**What you need to do:** Every entry, from first to last, is to be retyped without any alteration.

**Material provided:**
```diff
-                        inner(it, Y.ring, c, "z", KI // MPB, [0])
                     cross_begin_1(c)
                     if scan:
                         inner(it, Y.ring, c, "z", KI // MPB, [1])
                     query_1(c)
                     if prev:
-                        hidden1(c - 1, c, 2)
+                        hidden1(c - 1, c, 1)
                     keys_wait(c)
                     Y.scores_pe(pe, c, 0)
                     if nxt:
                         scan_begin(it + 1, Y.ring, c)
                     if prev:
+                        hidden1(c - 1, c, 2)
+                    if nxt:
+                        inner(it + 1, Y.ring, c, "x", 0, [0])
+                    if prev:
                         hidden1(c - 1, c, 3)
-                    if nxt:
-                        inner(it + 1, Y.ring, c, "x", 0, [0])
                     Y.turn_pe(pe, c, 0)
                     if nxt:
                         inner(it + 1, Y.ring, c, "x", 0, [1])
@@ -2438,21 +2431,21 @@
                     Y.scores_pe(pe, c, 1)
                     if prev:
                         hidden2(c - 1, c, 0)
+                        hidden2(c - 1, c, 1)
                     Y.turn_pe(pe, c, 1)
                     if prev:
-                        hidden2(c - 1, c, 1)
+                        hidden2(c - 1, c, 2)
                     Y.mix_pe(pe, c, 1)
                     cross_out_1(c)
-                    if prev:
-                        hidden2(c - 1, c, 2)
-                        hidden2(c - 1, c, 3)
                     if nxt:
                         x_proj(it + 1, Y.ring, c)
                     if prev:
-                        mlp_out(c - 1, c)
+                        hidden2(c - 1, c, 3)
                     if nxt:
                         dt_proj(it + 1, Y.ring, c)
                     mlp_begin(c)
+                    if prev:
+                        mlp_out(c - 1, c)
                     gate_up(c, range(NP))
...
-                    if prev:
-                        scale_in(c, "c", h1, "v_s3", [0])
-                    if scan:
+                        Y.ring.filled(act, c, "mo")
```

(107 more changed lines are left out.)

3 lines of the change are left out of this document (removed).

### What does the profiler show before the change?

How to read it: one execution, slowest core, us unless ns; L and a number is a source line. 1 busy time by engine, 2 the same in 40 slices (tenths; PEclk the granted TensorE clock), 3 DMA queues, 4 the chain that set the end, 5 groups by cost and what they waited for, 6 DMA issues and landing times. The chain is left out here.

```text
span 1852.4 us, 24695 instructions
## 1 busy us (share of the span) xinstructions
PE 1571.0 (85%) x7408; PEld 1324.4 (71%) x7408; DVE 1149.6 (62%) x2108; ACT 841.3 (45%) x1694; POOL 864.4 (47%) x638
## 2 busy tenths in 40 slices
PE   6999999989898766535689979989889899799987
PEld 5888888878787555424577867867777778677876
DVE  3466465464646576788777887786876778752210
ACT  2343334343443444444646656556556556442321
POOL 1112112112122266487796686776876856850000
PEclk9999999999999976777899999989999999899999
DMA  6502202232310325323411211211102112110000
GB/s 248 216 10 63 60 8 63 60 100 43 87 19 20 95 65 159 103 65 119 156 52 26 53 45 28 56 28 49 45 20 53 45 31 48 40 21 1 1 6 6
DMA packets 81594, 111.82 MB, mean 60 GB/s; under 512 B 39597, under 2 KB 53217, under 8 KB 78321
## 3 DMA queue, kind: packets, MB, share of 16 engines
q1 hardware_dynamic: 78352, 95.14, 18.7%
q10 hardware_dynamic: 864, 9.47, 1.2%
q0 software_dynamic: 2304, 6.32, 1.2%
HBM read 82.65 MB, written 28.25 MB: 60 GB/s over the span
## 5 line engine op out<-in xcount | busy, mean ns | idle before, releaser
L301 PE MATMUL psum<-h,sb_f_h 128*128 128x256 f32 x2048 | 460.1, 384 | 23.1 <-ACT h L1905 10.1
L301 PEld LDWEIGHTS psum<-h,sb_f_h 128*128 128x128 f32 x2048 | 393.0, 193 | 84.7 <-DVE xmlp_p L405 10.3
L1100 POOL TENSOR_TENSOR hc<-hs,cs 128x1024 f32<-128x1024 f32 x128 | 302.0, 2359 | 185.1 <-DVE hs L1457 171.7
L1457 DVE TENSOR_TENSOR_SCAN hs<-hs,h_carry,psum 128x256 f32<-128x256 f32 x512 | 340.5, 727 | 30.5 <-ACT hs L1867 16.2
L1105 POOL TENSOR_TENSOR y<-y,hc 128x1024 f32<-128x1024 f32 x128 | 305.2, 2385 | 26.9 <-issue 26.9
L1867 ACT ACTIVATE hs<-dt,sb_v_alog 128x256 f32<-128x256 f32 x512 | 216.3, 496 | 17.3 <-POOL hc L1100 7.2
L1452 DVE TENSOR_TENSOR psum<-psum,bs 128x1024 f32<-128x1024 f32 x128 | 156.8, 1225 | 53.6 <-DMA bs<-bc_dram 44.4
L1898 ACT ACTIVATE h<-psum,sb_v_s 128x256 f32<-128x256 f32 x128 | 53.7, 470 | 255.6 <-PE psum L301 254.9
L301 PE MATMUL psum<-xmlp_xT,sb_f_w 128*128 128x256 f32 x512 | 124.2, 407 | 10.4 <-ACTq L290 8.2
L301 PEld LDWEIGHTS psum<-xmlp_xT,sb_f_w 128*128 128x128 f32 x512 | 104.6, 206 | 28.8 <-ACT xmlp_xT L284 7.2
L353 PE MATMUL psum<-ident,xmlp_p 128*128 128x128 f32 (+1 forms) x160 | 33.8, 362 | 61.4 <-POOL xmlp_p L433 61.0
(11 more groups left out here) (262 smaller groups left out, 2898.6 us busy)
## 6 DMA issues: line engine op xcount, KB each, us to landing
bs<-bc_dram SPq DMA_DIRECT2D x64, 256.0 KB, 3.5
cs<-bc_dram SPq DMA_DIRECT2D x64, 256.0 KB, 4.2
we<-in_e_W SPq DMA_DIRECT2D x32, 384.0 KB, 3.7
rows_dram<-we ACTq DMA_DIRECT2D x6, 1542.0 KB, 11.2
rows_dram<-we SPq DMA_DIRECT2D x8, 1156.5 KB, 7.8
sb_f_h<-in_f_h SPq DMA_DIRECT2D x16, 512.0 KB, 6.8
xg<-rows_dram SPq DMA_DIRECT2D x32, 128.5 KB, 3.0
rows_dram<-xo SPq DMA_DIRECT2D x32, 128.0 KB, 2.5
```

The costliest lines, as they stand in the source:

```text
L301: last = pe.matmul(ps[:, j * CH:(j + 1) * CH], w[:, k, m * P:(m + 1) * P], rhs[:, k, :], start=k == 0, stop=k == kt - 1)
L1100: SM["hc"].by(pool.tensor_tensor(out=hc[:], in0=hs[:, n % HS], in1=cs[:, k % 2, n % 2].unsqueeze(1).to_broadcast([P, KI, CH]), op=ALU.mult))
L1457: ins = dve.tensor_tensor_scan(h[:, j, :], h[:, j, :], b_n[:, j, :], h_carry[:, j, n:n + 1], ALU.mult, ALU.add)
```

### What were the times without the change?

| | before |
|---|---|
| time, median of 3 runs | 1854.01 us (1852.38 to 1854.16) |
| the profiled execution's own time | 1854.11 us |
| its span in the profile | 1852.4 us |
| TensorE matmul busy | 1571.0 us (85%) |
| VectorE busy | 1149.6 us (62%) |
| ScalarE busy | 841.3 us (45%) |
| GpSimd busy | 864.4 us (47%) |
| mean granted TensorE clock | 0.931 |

**Exercise result:**
```diff
-                        inner(it, Y.ring, c, "z", KI // MPB, [0])
                     cross_begin_1(c)
                     if scan:
                         inner(it, Y.ring, c, "z", KI // MPB, [1])
                     query_1(c)
                     if prev:
-                        hidden1(c - 1, c, 2)
+                        hidden1(c - 1, c, 1)
                     keys_wait(c)
                     Y.scores_pe(pe, c, 0)
                     if nxt:
                         scan_begin(it + 1, Y.ring, c)
                     if prev:
+                        hidden1(c - 1, c, 2)
+                    if nxt:
+                        inner(it + 1, Y.ring, c, "x", 0, [0])
+                    if prev:
                         hidden1(c - 1, c, 3)
-                    if nxt:
-                        inner(it + 1, Y.ring, c, "x", 0, [0])
                     Y.turn_pe(pe, c, 0)
                     if nxt:
                         inner(it + 1, Y.ring, c, "x", 0, [1])
@@ -2438,21 +2431,21 @@
                     Y.scores_pe(pe, c, 1)
                     if prev:
                         hidden2(c - 1, c, 0)
+                        hidden2(c - 1, c, 1)
                     Y.turn_pe(pe, c, 1)
                     if prev:
-                        hidden2(c - 1, c, 1)
+                        hidden2(c - 1, c, 2)
                     Y.mix_pe(pe, c, 1)
                     cross_out_1(c)
-                    if prev:
-                        hidden2(c - 1, c, 2)
-                        hidden2(c - 1, c, 3)
                     if nxt:
                         x_proj(it + 1, Y.ring, c)
                     if prev:
-                        mlp_out(c - 1, c)
+                        hidden2(c - 1, c, 3)
                     if nxt:
                         dt_proj(it + 1, Y.ring, c)
                     mlp_begin(c)
+                    if prev:
+                        mlp_out(c - 1, c)
                     gate_up(c, range(NP))
...
-                    if prev:
-                        scale_in(c, "c", h1, "v_s3", [0])
-                    if scan:
+                        Y.ring.filled(act, c, "mo")
```

(107 more changed lines are left out.)

3 lines of the change are left out of this document (removed).

### What does the profiler show before the change?

How to read it: one execution, slowest core, us unless ns; L and a number is a source line. 1 busy time by engine, 2 the same in 40 slices (tenths; PEclk the granted TensorE clock), 3 DMA queues, 4 the chain that set the end, 5 groups by cost and what they waited for, 6 DMA issues and landing times. The chain is left out here.

```text
span 1852.4 us, 24695 instructions
## 1 busy us (share of the span) xinstructions
PE 1571.0 (85%) x7408; PEld 1324.4 (71%) x7408; DVE 1149.6 (62%) x2108; ACT 841.3 (45%) x1694; POOL 864.4 (47%) x638
## 2 busy tenths in 40 slices
PE   6999999989898766535689979989889899799987
PEld 5888888878787555424577867867777778677876
DVE  3466465464646576788777887786876778752210
ACT  2343334343443444444646656556556556442321
POOL 1112112112122266487796686776876856850000
PEclk9999999999999976777899999989999999899999
DMA  6502202232310325323411211211102112110000
GB/s 248 216 10 63 60 8 63 60 100 43 87 19 20 95 65 159 103 65 119 156 52 26 53 45 28 56 28 49 45 20 53 45 31 48 40 21 1 1 6 6
DMA packets 81594, 111.82 MB, mean 60 GB/s; under 512 B 39597, under 2 KB 53217, under 8 KB 78321
## 3 DMA queue, kind: packets, MB, share of 16 engines
q1 hardware_dynamic: 78352, 95.14, 18.7%
q10 hardware_dynamic: 864, 9.47, 1.2%
q0 software_dynamic: 2304, 6.32, 1.2%
HBM read 82.65 MB, written 28.25 MB: 60 GB/s over the span
## 5 line engine op out<-in xcount | busy, mean ns | idle before, releaser
L301 PE MATMUL psum<-h,sb_f_h 128*128 128x256 f32 x2048 | 460.1, 384 | 23.1 <-ACT h L1905 10.1
L301 PEld LDWEIGHTS psum<-h,sb_f_h 128*128 128x128 f32 x2048 | 393.0, 193 | 84.7 <-DVE xmlp_p L405 10.3
L1100 POOL TENSOR_TENSOR hc<-hs,cs 128x1024 f32<-128x1024 f32 x128 | 302.0, 2359 | 185.1 <-DVE hs L1457 171.7
L1457 DVE TENSOR_TENSOR_SCAN hs<-hs,h_carry,psum 128x256 f32<-128x256 f32 x512 | 340.5, 727 | 30.5 <-ACT hs L1867 16.2
L1105 POOL TENSOR_TENSOR y<-y,hc 128x1024 f32<-128x1024 f32 x128 | 305.2, 2385 | 26.9 <-issue 26.9
L1867 ACT ACTIVATE hs<-dt,sb_v_alog 128x256 f32<-128x256 f32 x512 | 216.3, 496 | 17.3 <-POOL hc L1100 7.2
L1452 DVE TENSOR_TENSOR psum<-psum,bs 128x1024 f32<-128x1024 f32 x128 | 156.8, 1225 | 53.6 <-DMA bs<-bc_dram 44.4
L1898 ACT ACTIVATE h<-psum,sb_v_s 128x256 f32<-128x256 f32 x128 | 53.7, 470 | 255.6 <-PE psum L301 254.9
L301 PE MATMUL psum<-xmlp_xT,sb_f_w 128*128 128x256 f32 x512 | 124.2, 407 | 10.4 <-ACTq L290 8.2
L301 PEld LDWEIGHTS psum<-xmlp_xT,sb_f_w 128*128 128x128 f32 x512 | 104.6, 206 | 28.8 <-ACT xmlp_xT L284 7.2
L353 PE MATMUL psum<-ident,xmlp_p 128*128 128x128 f32 (+1 forms) x160 | 33.8, 362 | 61.4 <-POOL xmlp_p L433 61.0
(11 more groups left out here) (262 smaller groups left out, 2898.6 us busy)
## 6 DMA issues: line engine op xcount, KB each, us to landing
bs<-bc_dram SPq DMA_DIRECT2D x64, 256.0 KB, 3.5
cs<-bc_dram SPq DMA_DIRECT2D x64, 256.0 KB, 4.2
we<-in_e_W SPq DMA_DIRECT2D x32, 384.0 KB, 3.7
rows_dram<-we ACTq DMA_DIRECT2D x6, 1542.0 KB, 11.2
rows_dram<-we SPq DMA_DIRECT2D x8, 1156.5 KB, 7.8
sb_f_h<-in_f_h SPq DMA_DIRECT2D x16, 512.0 KB, 6.8
xg<-rows_dram SPq DMA_DIRECT2D x32, 128.5 KB, 3.0
rows_dram<-xo SPq DMA_DIRECT2D x32, 128.0 KB, 2.5
```

The costliest lines, as they stand in the source:

```text
L301: last = pe.matmul(ps[:, j * CH:(j + 1) * CH], w[:, k, m * P:(m + 1) * P], rhs[:, k, :], start=k == 0, stop=k == kt - 1)
L1100: SM["hc"].by(pool.tensor_tensor(out=hc[:], in0=hs[:, n % HS], in1=cs[:, k % 2, n % 2].unsqueeze(1).to_broadcast([P, KI, CH]), op=ALU.mult))
L1457: ins = dve.tensor_tensor_scan(h[:, j, :], h[:, j, :], b_n[:, j, :], h_carry[:, j, n:n + 1], ALU.mult, ALU.add)
```

### What were the times without the change?

| | before |
|---|---|
| time, median of 3 runs | 1854.01 us (1852.38 to 1854.16) |
| the profiled execution's own time | 1854.11 us |
| its span in the profile | 1852.4 us |
| TensorE matmul busy | 1571.0 us (85%) |
| VectorE busy | 1149.6 us (62%) |
| ScalarE busy | 841.3 us (45%) |
| GpSimd busy | 864.4 us (47%) |
| mean granted TensorE clock | 0.931 |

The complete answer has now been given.